A plan like this would allow us to bypass fickle international investors and tap into the deep pool of very patient capital that Britain’s money savers and pension investors have.
It would also be a potential solution to one of the problems facing the British economy: how to unlock the considerable wealth of the British and put it to productive use.
Instead of paying institutional and international investors to borrow, we would pay interest to our own savers and investors, who would welcome government bond-type returns and provide a much more stable investment base.
The money could then be set aside in a way that ensures it is not used for day-to-day expenditure, but only for the material improvement of Britain in a way that represents an investment in our future.

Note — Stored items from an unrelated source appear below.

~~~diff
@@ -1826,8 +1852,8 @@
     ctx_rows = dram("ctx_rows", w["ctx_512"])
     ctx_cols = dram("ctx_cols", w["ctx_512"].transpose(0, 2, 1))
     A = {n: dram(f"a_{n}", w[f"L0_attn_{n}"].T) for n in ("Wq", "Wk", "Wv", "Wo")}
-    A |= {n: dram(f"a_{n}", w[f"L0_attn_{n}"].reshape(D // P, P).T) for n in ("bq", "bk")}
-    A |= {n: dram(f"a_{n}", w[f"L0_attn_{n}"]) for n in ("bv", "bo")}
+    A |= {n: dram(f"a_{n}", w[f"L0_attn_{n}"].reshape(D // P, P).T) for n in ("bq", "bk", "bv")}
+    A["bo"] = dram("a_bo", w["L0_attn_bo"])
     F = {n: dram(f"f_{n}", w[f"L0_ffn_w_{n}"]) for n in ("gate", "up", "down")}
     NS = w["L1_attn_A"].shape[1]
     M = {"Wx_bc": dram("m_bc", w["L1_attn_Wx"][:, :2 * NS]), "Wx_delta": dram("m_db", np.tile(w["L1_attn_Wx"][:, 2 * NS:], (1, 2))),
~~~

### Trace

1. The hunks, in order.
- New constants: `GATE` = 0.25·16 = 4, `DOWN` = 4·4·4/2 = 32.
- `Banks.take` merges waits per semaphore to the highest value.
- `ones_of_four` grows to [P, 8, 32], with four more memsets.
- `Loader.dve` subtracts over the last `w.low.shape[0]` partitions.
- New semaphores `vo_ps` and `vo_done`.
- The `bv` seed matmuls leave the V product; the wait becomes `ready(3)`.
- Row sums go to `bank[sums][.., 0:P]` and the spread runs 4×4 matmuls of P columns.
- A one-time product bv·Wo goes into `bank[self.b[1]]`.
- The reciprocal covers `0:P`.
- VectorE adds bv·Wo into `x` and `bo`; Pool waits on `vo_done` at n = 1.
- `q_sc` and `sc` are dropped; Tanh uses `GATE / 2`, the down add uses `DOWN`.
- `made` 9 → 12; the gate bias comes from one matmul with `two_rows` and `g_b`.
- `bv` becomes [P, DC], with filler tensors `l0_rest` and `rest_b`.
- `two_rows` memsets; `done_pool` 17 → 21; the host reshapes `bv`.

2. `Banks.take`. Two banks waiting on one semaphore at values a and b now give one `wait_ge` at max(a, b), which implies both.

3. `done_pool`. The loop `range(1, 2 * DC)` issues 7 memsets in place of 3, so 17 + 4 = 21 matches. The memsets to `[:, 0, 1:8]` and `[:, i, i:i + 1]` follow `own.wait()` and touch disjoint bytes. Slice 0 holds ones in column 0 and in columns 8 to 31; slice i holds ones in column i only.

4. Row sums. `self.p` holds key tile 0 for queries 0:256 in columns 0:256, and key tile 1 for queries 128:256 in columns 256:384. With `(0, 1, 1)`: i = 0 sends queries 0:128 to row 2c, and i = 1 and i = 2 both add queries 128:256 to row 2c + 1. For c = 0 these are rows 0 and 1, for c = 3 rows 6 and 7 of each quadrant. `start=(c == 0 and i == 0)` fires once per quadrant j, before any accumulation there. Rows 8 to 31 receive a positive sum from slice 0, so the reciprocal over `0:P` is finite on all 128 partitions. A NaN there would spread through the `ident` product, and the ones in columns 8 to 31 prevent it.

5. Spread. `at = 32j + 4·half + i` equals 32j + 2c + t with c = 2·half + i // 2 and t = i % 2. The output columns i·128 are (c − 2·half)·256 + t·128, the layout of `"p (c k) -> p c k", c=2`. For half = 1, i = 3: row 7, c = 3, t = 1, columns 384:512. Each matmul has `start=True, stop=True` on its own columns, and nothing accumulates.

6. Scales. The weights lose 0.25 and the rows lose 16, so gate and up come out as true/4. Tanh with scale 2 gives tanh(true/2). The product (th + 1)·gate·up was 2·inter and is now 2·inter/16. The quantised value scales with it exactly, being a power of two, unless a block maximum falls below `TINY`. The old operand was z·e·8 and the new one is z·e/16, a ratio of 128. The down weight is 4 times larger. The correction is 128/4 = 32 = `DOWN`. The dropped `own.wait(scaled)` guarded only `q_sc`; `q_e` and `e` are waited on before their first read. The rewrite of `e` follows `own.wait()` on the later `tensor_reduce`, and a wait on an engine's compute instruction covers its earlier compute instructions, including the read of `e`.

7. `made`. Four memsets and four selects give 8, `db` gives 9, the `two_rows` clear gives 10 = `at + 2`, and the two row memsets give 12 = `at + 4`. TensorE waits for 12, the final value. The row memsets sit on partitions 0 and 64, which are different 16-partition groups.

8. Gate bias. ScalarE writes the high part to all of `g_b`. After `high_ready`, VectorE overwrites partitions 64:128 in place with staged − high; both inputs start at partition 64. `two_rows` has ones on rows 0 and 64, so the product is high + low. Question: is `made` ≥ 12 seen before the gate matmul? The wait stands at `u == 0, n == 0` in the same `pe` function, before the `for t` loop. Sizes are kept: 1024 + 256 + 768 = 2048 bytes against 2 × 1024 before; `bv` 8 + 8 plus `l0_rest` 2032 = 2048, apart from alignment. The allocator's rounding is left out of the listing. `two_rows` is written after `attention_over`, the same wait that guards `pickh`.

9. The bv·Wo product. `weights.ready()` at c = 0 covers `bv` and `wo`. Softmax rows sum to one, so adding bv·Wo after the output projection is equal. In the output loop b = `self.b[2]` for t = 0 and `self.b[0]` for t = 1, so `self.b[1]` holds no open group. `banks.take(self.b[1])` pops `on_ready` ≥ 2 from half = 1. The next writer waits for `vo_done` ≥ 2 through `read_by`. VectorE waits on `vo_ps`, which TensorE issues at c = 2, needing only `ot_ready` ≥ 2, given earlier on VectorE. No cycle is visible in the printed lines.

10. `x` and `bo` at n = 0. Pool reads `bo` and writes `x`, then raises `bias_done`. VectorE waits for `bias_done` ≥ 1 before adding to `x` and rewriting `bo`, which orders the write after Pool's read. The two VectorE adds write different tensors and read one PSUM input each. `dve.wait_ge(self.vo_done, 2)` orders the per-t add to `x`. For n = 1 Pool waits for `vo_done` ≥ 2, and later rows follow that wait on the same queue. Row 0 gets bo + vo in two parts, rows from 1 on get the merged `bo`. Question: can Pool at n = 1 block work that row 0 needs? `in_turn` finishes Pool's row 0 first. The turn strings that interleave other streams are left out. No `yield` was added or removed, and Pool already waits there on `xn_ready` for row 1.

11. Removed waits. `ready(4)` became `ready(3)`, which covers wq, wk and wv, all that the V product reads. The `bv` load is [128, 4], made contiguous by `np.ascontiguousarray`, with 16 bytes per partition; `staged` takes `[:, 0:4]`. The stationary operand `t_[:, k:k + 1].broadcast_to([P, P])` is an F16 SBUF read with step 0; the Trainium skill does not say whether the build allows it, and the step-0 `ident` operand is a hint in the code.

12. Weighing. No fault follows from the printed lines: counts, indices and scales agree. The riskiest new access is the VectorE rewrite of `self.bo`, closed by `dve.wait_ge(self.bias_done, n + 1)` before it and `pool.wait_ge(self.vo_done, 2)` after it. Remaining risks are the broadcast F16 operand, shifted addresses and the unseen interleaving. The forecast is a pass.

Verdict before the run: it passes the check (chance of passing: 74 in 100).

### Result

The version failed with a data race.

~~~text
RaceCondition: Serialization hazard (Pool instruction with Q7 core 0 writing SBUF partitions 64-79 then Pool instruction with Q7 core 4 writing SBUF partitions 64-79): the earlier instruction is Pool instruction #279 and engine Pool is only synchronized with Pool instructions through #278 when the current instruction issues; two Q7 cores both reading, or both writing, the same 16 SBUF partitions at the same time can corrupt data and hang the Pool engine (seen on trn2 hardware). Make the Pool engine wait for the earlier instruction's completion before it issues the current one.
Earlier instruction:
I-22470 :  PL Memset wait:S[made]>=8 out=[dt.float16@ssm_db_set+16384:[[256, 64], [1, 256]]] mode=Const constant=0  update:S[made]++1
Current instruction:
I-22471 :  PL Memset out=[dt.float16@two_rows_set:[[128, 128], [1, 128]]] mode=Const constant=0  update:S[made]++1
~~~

This investment would in turn boost the economy and improve our finances, and hopefully deliver a second round of savings and pension investors spending some of the income they received on their Back Britain Bonds.
There is a small risk that the markets might not like this, but for too long we have been afraid to do what is right for Britain’s long-term future because we worry about that.
Tapping into your own country’s savings to improve things doesn’t seem like a bad idea – and in the long run, investors are much more likely to support a country that is emerging from the doldrums.